You might want to explain more about the purpose of this query - as some techniques make and some don't make sense, depending on use case.

您可能想要更多地解释此查询的目的 - 正如某些技术所做的那样,有些技术没有意义,具体取决于用例。

How often are you running it?

你多久运行一次?

Is it run for only 1 user, or you run it for all users in some kind of loop?

它是仅为1个用户运行,还是在某种循环中为所有用户运行?

Do: explain analyze and put the output on explain.depesz.com so you will see why it is so slow.

做:解释分析并将输出放在explain.depesz.com上,这样你就会明白它为什么这么慢。

#4


Have you tried adding an index on on_wishlist?

您是否尝试在on_wishlist上添加索引?

It seems that this column needs to be checked for every row in the query.
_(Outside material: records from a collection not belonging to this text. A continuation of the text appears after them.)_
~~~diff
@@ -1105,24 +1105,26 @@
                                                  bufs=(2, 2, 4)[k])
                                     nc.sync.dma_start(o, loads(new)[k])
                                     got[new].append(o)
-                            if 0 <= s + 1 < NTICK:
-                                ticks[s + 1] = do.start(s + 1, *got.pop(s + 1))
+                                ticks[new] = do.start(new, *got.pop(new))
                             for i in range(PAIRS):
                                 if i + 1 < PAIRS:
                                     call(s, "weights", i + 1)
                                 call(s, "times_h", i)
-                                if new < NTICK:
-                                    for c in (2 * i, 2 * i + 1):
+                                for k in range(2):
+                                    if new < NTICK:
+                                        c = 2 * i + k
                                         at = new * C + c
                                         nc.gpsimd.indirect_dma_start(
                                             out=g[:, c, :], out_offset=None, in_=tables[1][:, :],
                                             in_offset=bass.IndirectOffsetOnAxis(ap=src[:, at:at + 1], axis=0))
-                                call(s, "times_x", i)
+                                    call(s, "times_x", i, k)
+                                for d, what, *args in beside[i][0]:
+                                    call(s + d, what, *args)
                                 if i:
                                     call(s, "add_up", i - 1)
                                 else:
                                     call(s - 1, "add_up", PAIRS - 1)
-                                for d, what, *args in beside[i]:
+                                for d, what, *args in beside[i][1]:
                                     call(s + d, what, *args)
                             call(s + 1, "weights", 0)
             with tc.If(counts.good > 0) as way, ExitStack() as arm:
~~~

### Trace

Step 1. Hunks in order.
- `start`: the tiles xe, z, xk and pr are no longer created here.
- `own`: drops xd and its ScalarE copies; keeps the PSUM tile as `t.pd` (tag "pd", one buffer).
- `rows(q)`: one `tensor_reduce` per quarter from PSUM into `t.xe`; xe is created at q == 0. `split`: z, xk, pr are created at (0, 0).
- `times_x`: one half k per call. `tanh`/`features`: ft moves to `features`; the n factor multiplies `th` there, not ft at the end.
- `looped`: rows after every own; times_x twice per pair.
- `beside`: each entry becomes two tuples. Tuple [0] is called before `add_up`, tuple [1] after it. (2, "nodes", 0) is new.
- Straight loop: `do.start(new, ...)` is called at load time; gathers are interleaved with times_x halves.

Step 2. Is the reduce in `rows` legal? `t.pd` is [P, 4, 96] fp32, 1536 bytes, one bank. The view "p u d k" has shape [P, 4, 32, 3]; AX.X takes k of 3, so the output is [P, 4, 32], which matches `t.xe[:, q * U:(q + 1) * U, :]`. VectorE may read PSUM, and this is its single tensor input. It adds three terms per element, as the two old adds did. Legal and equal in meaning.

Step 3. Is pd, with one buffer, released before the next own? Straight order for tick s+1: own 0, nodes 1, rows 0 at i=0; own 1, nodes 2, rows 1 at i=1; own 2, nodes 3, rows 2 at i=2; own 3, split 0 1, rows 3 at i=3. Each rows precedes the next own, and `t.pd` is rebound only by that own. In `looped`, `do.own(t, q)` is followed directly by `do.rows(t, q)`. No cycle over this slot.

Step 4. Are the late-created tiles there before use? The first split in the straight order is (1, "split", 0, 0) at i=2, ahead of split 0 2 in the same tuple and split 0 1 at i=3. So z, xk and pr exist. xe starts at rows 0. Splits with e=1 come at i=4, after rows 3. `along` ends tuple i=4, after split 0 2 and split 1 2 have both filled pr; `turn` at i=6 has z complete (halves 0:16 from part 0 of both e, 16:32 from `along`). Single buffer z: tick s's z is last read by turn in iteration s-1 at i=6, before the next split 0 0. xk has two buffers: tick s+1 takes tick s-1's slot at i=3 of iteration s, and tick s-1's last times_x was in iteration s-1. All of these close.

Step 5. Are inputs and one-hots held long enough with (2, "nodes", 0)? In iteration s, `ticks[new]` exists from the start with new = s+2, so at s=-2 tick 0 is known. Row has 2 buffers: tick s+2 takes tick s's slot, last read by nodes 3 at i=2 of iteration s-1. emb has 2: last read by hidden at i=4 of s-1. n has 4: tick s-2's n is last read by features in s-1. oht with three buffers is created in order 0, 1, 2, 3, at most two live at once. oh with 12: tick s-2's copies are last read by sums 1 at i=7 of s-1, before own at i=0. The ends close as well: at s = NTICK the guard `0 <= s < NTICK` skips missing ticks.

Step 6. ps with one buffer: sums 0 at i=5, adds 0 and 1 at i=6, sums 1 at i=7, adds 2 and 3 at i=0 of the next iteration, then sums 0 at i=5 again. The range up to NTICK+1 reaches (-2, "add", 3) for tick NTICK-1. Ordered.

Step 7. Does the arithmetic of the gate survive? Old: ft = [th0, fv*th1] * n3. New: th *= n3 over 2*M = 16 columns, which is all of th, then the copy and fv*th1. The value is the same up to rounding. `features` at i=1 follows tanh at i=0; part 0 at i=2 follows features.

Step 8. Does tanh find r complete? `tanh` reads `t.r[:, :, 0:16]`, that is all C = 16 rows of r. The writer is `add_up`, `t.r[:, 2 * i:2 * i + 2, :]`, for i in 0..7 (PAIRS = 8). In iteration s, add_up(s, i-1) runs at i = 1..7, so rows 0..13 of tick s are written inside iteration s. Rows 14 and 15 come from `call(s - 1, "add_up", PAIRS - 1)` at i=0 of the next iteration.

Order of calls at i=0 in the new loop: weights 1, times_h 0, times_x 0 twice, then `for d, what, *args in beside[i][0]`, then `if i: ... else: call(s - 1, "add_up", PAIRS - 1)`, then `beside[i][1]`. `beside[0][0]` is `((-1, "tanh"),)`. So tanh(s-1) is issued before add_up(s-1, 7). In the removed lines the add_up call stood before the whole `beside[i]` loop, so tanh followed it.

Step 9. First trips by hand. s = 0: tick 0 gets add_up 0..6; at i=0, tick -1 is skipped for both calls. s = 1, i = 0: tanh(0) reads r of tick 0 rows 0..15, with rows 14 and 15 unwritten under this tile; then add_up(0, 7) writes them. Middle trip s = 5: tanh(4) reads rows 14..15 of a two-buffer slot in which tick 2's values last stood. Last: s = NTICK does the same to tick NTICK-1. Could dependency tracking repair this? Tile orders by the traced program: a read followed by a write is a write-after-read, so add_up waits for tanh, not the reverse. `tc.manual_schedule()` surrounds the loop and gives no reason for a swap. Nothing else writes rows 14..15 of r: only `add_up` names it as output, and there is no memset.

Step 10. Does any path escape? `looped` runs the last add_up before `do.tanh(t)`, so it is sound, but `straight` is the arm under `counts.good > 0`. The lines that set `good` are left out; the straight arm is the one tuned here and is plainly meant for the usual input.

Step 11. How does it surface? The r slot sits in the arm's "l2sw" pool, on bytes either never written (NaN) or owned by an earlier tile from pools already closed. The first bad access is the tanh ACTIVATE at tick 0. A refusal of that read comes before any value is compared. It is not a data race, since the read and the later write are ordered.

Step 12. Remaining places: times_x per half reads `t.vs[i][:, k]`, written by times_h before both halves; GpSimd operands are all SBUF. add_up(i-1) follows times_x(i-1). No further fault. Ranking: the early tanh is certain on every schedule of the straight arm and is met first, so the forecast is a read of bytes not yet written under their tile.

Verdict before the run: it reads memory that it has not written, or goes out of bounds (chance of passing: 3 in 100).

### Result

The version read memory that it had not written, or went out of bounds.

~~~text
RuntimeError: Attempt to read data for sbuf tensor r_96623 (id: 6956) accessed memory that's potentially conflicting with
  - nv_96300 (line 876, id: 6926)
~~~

If your tables are that big, this might have quite a significant impact on the query speed.

似乎需要为查询中的每一行检查此列。如果您的表很大,这可能会对查询速度产生很大影响。

As you put the on_wishlist condition in the where clause, which will cause it (depending on the what the query planer decides) to be evaluated after the join has been performed, that comparison has to be done for potentially every row resulting from the join. Both the core_items and core_item_in_basket tables are pretty big, and you don't have an index for that column, so there is very little for the query optimizer to do, which probably leads to the excessive query time.

当您将on_wishlist条件放在where子句中时,这将导致它(取决于查询计划器决定的内容)在执行连接后进行评估,因此必须对连接产生的每一行进行该比较。 core_items和core_item_in_basket表都非常大,并且您没有该列的索引,因此查询优化器几乎没有,这可能会导致查询时间过长。

The size of core_user should have no influence (as it is not referenced in the query).

core_user的大小应该没有影响(因为它没有在查询中引用)。